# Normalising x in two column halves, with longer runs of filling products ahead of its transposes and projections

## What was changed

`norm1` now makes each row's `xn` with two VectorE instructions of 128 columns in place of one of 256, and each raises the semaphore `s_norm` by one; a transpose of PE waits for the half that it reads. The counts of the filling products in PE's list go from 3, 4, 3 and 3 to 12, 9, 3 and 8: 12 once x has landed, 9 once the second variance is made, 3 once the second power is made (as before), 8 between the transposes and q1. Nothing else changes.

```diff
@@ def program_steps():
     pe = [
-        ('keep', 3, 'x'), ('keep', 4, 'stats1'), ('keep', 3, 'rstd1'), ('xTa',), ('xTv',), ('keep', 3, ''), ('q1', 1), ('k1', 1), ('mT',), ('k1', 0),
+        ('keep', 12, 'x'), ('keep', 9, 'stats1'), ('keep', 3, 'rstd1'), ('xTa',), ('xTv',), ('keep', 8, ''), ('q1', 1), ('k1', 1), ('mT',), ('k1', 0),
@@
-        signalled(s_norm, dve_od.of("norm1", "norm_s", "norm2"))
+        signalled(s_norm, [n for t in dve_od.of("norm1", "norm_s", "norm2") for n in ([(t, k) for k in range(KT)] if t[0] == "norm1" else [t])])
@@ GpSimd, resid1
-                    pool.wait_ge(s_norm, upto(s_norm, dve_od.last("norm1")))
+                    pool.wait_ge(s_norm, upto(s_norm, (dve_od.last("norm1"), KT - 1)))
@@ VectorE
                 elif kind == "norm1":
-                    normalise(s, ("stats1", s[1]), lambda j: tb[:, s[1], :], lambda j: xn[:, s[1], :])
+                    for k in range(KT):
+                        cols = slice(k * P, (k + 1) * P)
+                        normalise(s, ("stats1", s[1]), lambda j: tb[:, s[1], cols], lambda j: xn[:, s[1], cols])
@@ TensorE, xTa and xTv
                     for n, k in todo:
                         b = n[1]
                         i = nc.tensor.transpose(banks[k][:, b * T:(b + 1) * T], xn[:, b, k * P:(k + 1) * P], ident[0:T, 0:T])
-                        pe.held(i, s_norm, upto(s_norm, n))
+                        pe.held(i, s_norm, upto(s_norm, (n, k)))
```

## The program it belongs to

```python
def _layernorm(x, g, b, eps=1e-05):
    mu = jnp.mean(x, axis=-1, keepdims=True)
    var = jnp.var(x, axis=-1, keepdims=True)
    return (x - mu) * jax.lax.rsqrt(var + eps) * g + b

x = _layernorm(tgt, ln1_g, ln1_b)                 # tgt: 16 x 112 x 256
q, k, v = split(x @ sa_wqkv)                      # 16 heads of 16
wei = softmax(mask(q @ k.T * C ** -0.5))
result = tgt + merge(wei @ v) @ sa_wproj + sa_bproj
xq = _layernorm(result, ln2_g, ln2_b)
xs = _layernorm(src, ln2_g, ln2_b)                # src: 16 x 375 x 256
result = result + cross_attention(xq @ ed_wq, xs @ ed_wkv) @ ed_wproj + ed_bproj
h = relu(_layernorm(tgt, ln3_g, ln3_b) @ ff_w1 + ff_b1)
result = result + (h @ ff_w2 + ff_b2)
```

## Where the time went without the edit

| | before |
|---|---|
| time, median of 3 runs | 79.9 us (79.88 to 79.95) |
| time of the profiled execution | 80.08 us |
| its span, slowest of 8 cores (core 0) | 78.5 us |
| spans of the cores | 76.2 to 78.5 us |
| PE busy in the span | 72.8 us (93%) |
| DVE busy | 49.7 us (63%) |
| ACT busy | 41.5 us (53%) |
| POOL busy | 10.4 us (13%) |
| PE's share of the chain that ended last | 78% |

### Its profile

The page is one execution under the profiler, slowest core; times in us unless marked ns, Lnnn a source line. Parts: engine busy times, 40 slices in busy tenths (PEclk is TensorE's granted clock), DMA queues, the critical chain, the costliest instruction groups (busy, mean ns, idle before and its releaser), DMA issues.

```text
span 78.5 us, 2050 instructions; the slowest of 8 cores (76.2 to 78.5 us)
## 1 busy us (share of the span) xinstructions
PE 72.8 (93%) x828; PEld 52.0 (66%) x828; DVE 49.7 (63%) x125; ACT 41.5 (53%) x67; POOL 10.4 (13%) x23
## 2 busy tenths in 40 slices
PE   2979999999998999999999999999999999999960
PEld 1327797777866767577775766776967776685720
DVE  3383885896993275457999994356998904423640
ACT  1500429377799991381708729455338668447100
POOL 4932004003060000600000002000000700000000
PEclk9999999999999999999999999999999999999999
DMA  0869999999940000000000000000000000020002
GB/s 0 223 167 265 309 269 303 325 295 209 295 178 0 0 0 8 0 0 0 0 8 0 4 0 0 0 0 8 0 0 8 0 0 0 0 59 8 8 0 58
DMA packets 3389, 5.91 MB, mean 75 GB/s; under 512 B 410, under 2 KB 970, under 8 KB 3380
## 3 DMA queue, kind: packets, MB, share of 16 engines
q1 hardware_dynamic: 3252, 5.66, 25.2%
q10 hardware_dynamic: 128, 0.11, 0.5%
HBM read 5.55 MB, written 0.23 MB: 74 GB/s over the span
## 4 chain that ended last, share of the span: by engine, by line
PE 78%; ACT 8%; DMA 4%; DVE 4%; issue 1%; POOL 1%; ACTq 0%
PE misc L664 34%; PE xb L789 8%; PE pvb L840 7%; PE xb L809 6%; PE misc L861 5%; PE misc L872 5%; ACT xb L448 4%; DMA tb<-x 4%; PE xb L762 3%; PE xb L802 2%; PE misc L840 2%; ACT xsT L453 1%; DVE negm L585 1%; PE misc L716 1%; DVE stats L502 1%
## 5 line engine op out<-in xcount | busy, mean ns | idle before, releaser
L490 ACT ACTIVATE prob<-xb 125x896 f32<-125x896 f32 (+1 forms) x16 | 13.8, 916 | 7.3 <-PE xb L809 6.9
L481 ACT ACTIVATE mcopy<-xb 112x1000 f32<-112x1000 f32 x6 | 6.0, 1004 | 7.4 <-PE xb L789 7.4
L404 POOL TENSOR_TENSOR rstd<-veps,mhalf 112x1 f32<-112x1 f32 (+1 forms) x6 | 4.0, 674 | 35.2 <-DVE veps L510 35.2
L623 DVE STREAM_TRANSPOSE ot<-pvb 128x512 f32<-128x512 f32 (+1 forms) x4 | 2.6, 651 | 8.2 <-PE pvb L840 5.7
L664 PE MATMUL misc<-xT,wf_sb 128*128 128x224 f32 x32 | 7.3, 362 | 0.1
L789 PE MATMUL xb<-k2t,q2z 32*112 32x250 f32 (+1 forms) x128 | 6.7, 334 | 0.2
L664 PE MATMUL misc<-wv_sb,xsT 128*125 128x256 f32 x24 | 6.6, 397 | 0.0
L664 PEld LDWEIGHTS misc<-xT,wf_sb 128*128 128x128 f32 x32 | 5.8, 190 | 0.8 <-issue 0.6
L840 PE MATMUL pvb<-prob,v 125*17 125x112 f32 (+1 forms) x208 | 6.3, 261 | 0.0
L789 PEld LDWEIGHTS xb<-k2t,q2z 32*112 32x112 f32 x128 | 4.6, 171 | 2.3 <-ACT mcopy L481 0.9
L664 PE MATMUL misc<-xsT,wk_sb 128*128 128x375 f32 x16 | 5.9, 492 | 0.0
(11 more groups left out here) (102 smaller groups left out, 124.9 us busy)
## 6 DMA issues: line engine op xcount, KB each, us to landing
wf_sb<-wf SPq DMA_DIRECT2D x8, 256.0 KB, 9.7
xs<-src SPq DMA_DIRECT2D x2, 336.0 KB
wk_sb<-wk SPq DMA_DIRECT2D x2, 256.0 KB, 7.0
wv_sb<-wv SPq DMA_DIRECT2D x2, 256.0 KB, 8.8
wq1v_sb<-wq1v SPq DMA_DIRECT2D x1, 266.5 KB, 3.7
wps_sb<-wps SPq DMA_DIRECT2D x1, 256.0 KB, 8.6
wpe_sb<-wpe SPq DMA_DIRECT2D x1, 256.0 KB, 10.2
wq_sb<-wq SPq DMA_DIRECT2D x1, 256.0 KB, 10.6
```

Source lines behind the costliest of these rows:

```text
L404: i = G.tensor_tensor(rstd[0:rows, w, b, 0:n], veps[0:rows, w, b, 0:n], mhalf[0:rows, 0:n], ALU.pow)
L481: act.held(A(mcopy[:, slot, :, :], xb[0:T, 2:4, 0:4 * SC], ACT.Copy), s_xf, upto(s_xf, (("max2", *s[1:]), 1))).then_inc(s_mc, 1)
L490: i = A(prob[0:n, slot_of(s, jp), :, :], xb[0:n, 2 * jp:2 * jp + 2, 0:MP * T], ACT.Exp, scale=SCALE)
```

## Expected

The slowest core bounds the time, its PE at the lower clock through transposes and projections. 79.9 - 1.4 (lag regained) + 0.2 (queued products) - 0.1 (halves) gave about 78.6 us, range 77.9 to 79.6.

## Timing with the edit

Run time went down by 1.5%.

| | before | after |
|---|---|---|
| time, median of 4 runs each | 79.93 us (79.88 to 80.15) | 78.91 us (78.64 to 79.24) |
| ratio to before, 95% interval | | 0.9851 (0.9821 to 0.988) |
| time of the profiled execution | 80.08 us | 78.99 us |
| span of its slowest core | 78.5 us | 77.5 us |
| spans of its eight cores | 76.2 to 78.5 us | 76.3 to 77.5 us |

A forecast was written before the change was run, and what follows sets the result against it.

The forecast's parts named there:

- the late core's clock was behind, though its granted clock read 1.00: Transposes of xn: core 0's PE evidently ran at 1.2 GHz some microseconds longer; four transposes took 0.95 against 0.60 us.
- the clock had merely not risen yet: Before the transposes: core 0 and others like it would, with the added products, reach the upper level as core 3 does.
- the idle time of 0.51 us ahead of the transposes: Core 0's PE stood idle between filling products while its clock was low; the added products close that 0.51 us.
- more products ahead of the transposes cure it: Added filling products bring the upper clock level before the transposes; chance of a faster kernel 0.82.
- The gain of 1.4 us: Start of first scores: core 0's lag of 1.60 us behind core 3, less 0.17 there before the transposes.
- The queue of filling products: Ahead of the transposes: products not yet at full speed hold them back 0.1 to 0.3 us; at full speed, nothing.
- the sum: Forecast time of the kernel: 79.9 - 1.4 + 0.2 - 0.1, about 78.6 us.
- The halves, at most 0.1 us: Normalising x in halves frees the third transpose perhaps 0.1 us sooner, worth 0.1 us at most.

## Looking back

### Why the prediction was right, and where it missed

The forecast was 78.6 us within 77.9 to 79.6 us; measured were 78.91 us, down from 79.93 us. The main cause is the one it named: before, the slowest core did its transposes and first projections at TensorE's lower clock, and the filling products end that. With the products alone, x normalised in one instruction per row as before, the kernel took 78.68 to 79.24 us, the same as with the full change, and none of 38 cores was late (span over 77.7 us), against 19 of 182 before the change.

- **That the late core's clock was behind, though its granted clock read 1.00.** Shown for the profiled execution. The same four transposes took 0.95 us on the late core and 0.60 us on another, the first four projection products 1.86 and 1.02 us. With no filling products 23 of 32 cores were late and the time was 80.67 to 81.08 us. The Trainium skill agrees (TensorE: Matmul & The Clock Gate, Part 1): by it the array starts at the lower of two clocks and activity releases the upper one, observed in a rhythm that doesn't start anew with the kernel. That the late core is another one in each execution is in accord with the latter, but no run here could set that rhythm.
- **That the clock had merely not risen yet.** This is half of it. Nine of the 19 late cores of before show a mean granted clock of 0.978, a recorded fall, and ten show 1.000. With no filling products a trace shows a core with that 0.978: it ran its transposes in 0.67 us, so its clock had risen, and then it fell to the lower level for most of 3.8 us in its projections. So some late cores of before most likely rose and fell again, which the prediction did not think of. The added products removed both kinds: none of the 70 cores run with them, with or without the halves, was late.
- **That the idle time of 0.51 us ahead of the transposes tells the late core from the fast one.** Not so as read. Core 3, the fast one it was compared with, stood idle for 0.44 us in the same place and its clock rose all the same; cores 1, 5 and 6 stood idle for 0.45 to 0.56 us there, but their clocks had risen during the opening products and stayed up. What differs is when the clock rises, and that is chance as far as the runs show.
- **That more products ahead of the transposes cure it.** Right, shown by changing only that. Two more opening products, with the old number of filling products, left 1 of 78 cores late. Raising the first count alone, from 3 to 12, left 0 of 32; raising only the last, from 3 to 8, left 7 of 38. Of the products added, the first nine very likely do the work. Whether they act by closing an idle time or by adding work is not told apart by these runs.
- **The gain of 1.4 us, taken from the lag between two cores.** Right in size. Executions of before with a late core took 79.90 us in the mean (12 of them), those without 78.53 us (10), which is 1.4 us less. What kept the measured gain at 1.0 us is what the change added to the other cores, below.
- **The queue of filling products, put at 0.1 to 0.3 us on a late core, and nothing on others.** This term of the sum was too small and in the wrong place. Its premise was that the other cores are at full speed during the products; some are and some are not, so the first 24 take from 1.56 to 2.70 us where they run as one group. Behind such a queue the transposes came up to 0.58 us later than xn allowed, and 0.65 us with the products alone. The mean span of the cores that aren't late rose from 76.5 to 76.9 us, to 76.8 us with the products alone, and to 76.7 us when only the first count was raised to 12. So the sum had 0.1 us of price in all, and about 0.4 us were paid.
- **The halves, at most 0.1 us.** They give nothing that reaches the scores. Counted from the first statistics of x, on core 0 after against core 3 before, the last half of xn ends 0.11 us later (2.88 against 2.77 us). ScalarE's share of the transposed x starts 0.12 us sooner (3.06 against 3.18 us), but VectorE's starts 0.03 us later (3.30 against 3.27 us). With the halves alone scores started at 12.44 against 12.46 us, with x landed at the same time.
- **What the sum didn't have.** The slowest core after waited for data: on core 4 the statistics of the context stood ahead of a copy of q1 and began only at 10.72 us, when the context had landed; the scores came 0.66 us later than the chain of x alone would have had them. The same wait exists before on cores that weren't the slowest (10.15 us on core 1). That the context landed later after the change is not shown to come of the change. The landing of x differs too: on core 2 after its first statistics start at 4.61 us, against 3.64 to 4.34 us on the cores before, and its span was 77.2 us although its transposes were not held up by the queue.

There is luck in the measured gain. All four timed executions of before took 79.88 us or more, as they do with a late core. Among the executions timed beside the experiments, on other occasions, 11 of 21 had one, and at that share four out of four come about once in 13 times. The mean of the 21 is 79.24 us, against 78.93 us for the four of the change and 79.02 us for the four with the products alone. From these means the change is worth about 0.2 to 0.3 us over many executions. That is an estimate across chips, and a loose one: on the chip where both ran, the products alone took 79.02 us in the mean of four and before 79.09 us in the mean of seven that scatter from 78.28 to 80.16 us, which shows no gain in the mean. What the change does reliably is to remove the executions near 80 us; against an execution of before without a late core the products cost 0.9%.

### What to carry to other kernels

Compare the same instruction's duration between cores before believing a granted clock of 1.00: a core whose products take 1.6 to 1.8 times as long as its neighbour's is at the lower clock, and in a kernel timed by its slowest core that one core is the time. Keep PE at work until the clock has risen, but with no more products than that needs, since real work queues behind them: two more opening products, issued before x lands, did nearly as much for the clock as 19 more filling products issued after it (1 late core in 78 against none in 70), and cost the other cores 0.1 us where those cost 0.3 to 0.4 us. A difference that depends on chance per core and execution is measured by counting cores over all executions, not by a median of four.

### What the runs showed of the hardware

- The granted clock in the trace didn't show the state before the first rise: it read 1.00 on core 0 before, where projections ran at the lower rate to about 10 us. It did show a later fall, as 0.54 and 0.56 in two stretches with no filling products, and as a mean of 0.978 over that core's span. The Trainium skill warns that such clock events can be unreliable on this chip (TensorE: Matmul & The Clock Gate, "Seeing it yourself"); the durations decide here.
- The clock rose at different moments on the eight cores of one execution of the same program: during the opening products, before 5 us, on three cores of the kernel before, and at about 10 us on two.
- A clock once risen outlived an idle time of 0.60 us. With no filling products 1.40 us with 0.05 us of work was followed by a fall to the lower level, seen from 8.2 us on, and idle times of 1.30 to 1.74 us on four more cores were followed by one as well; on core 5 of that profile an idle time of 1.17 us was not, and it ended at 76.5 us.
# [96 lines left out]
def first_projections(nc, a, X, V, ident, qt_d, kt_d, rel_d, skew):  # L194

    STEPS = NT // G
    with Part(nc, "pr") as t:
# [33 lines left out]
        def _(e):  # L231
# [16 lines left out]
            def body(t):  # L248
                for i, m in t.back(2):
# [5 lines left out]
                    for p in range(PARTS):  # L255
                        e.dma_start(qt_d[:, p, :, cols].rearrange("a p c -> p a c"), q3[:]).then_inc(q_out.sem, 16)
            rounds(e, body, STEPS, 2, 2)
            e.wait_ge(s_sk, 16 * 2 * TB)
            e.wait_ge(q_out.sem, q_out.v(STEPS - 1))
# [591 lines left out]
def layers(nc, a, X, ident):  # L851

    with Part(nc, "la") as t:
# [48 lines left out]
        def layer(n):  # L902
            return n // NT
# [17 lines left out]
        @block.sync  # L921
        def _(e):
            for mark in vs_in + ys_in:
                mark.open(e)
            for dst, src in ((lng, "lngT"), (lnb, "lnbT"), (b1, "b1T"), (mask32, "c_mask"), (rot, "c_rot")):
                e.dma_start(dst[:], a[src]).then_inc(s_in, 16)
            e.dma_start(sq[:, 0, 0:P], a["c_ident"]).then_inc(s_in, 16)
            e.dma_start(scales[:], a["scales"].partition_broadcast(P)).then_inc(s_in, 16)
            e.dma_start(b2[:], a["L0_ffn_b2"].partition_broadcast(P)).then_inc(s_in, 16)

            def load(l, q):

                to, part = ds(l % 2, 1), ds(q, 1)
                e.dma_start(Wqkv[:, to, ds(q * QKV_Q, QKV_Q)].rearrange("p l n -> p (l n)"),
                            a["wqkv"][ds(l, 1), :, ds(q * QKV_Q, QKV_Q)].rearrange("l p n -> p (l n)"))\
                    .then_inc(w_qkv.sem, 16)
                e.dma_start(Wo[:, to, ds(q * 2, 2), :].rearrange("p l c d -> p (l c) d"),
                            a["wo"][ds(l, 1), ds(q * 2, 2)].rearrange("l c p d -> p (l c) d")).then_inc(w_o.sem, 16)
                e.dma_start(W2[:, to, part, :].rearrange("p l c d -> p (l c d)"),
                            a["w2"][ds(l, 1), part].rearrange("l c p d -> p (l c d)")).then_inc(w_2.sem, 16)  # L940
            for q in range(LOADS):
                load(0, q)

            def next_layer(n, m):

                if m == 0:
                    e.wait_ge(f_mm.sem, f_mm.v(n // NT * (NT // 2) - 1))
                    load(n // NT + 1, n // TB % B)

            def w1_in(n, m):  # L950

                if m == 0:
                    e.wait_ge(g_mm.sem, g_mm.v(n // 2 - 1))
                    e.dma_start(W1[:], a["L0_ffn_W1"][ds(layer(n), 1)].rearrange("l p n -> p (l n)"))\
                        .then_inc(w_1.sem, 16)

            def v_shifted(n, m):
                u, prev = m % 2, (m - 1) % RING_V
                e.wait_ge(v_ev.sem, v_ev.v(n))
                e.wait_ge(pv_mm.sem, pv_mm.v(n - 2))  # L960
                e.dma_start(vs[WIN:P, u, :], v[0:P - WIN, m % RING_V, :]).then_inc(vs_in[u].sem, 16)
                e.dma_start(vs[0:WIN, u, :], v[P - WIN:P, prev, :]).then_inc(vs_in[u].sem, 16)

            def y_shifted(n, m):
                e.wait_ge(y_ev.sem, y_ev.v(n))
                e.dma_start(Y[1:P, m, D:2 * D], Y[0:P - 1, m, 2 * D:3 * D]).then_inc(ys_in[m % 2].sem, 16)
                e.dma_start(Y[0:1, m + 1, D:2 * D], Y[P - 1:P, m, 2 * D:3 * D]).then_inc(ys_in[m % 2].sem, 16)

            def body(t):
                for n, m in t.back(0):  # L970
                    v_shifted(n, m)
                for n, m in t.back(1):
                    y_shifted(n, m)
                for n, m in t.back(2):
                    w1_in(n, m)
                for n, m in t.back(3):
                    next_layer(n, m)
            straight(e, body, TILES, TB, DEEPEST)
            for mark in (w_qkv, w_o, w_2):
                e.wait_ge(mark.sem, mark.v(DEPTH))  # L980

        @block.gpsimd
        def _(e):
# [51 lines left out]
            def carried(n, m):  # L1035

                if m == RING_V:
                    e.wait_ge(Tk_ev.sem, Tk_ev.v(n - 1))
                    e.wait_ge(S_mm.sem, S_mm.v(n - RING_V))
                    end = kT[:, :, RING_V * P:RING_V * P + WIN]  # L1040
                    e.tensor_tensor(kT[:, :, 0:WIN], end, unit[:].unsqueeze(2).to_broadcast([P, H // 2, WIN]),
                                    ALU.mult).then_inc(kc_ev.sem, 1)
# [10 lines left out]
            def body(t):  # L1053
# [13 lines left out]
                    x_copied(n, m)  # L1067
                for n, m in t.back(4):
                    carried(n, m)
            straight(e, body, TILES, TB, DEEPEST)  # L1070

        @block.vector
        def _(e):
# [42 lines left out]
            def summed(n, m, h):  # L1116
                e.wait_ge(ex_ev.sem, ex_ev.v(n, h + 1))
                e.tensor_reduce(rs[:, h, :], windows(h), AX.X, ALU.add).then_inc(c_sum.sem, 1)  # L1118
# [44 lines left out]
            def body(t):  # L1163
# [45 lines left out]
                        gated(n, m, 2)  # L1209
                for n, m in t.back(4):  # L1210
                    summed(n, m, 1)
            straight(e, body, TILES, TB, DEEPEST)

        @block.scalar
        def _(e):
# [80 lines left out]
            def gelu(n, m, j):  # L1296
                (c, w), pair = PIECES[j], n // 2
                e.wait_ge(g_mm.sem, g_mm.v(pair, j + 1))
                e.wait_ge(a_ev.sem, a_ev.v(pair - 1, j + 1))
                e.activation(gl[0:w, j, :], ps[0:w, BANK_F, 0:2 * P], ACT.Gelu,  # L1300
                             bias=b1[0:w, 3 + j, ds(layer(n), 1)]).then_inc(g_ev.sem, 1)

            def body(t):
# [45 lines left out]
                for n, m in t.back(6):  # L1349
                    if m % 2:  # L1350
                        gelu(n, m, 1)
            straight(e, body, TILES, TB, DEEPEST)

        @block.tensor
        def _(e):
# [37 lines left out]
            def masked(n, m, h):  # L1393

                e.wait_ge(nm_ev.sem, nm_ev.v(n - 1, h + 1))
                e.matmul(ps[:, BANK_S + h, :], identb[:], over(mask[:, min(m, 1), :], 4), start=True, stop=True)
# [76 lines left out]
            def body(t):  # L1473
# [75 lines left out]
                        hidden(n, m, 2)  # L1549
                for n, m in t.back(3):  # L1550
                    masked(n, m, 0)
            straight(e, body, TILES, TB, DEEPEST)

:::::

Pick out and copy the lines of the material that include the word "skill".

OUTPUT OF THE EXERCISE ->
- **That the late core's clock was behind, though its granted clock read 1.00.** Shown for the profiled execution. The same four transposes took 0.95 us on the late core and 0.60 us on another, the first four projection products 1.86 and 1.02 us. With no filling products 23 of 32 cores were late and the time was 80.67 to 81.08 us. The Trainium skill agrees (TensorE: Matmul & The Clock Gate, Part 1): by it the array starts at the lower of two clocks and activity releases the upper one, observed in a rhythm that doesn't start anew with the kernel. That the late core is another one in each execution is in accord with the latter, but no run here could set that rhythm.
- The granted clock in the trace didn't show the state before the first rise: it read 1.00 on core 0 before, where projections ran at the lower rate to about 10 us. It did show a later fall, as 0.54 and 0.56 in two stretches with no filling products, and as a mean of 0.978 over that core's span. The Trainium skill warns that such clock events can be unreliable on this chip (TensorE: Matmul & The Clock Gate, "Seeing it yourself"); the durations decide here.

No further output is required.